In time, I came to condemn the views I'd been taught at first, and to interpret Scripture in multiple ways. It is good to have more ways to approach Scripture and more knowledge, but I moved from what Aquinas would term "servile fear" to a certain over-familiarity. I interpreted Scripture the way I wanted to read it. I didn't allow the texts to be strange and different, but read them without humility or respect for their uniqueness. I did not consider the historical context and the cultural differences that make some scriptures, like the full chapter of the reading from 2 Samuel, difficult for me. The lectionary tells of the love of David and Jonathan: the full chapter tells of two killings, one out of mercy and one deliberate. I looked down on a worldview that would allow a wounded king to call upon someone to put him out of his pain and then make it all right to kill the man who did what the king asked. As a child, I had wondered whether such a story meant euthanasia was all right. As an adult, I was scornful of the barbarians.
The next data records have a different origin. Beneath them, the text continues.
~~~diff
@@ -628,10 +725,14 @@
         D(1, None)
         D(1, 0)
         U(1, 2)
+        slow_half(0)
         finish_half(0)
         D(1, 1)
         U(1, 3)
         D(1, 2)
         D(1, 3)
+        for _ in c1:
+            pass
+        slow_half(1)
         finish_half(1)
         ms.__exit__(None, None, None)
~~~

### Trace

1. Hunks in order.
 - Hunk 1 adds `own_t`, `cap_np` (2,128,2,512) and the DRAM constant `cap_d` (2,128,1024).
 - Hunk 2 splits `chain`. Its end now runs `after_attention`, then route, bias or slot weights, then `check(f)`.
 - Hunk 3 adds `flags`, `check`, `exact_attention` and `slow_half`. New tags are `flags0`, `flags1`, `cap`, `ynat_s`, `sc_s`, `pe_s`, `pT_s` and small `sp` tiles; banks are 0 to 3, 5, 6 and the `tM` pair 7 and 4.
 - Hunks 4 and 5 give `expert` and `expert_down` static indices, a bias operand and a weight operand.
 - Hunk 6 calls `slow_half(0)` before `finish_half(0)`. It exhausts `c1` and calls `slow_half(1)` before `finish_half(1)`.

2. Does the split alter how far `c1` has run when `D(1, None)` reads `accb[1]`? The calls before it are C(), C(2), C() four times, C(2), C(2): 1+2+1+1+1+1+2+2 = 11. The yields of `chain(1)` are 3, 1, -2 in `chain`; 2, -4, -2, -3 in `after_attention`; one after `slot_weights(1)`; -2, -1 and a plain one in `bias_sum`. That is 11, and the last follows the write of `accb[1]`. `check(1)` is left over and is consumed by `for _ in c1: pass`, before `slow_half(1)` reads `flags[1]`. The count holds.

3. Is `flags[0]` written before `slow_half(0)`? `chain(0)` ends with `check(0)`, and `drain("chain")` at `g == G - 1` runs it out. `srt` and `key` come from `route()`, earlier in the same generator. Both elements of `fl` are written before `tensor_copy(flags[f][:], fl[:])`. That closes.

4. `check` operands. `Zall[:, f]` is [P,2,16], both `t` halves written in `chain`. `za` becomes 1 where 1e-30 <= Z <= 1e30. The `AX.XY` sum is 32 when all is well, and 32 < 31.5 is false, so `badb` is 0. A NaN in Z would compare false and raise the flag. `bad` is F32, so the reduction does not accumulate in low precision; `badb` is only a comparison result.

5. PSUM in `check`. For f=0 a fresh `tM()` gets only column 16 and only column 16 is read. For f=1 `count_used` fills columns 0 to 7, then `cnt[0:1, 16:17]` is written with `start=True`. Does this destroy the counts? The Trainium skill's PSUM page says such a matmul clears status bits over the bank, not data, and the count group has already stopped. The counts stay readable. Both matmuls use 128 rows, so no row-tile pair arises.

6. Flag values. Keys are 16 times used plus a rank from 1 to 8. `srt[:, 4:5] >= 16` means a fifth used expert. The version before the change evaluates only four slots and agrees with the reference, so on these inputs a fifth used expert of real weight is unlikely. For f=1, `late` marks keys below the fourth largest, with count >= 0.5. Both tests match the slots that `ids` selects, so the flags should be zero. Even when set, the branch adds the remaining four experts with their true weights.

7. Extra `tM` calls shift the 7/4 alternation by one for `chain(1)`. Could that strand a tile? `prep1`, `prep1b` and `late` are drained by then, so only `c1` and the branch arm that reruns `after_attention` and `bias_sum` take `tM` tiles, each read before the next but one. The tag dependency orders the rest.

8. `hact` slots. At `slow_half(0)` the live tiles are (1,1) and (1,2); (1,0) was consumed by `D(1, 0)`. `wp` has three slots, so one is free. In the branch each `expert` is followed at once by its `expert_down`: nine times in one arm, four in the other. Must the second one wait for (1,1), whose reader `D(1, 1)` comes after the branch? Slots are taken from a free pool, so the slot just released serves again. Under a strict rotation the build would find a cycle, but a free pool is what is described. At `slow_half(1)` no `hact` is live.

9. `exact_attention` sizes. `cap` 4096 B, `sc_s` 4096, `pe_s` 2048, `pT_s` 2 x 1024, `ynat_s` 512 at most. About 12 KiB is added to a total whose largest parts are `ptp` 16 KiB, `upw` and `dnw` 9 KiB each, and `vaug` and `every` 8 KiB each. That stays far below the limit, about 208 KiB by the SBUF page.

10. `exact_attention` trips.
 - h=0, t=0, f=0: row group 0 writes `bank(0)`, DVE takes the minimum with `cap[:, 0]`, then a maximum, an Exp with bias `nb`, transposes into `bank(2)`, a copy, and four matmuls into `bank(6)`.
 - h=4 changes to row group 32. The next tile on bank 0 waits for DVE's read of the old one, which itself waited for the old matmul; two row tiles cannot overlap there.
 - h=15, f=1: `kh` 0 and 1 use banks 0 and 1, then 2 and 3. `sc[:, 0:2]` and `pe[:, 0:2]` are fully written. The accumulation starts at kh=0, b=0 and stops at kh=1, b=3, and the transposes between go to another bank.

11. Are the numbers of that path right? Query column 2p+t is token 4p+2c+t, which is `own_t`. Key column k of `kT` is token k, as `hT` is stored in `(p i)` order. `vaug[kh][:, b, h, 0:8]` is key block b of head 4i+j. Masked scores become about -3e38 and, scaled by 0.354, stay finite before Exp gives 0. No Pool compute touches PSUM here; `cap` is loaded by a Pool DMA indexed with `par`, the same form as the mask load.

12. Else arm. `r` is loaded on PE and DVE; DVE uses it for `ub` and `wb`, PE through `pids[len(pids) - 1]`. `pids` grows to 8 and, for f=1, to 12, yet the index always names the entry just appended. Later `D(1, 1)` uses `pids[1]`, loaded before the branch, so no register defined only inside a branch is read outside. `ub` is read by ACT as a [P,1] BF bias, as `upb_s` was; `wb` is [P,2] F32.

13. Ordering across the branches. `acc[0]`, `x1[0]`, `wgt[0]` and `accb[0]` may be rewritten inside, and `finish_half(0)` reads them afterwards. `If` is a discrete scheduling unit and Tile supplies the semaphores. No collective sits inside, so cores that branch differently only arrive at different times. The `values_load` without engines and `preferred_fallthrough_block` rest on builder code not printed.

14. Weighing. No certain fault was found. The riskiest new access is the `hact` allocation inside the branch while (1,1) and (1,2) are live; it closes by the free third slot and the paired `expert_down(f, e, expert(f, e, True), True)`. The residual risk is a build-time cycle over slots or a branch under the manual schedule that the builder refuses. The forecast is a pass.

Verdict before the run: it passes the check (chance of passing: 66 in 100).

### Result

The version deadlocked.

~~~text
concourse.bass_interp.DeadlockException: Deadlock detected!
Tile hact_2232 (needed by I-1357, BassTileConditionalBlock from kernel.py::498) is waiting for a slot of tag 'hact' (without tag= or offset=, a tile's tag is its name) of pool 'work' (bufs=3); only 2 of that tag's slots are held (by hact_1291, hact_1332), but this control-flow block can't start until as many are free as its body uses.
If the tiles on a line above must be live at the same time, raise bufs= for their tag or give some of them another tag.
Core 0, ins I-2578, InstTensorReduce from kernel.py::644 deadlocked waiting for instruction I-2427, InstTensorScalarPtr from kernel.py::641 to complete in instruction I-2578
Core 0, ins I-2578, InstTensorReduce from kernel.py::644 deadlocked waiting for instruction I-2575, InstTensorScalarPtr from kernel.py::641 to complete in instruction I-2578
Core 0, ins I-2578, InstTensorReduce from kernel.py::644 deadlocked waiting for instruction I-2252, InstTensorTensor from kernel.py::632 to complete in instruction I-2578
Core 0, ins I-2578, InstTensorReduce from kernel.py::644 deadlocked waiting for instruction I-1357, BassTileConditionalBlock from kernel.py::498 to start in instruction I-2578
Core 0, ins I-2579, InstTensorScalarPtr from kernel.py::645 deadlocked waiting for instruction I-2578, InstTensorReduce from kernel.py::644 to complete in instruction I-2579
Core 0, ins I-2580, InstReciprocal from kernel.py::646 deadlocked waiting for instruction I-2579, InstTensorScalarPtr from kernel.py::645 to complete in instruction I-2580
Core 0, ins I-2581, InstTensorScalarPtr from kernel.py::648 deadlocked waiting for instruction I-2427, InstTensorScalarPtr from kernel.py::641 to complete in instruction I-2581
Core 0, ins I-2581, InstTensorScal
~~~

In each case, I overlooked the difference between my culture and that of the story, and lost empathy with the characters in the story.

As a child, I sat in church feeling distress and puzzlement as the Scriptures were read: how were these pieces to be put together? How were violent death, summary execution, and miraculous healing to be reconciled? Why wasn't anyone else puzzled about this? Why didn't I dare speak up? As an adult, I tried to make everything fit into a different, equally tidy pattern for years. I was confounded by people like the Rev. Gordon Graham, then a seminarian, who would chide our Cambridge, MA Education for Ministry class with the sentence, "That was before God was a liberal."

 Finally, I walked away from trying to make Scripture fit into anything but itself, and have worked to give up both worshiping the Bible in unthinking timidity and matronizing it by trying to stretch and push it into patterns that please me. It is a wild combination of voices from various times, societies, and viewpoints, some of them contradicting each other. It is as chaotic as an inclusive congregation, as a small town, as human life. It is to be treated with love and respect and reverence, but not with unquestioning worship. It holds within itself the stories of many people who struggled with God and faith. As I once heard a seminary professor say, it contains everything necessary for our lives and our salvation--and a lot of other things as well. I am living with the contradictions, the questions, the doubts, the beauty and ugliness, the hope and the confusion. Life with God is messy. Life with other people is untidy. Questioning and humility are allowed. Faith is not the absence of doubt, but an openness to continue with doubts intact.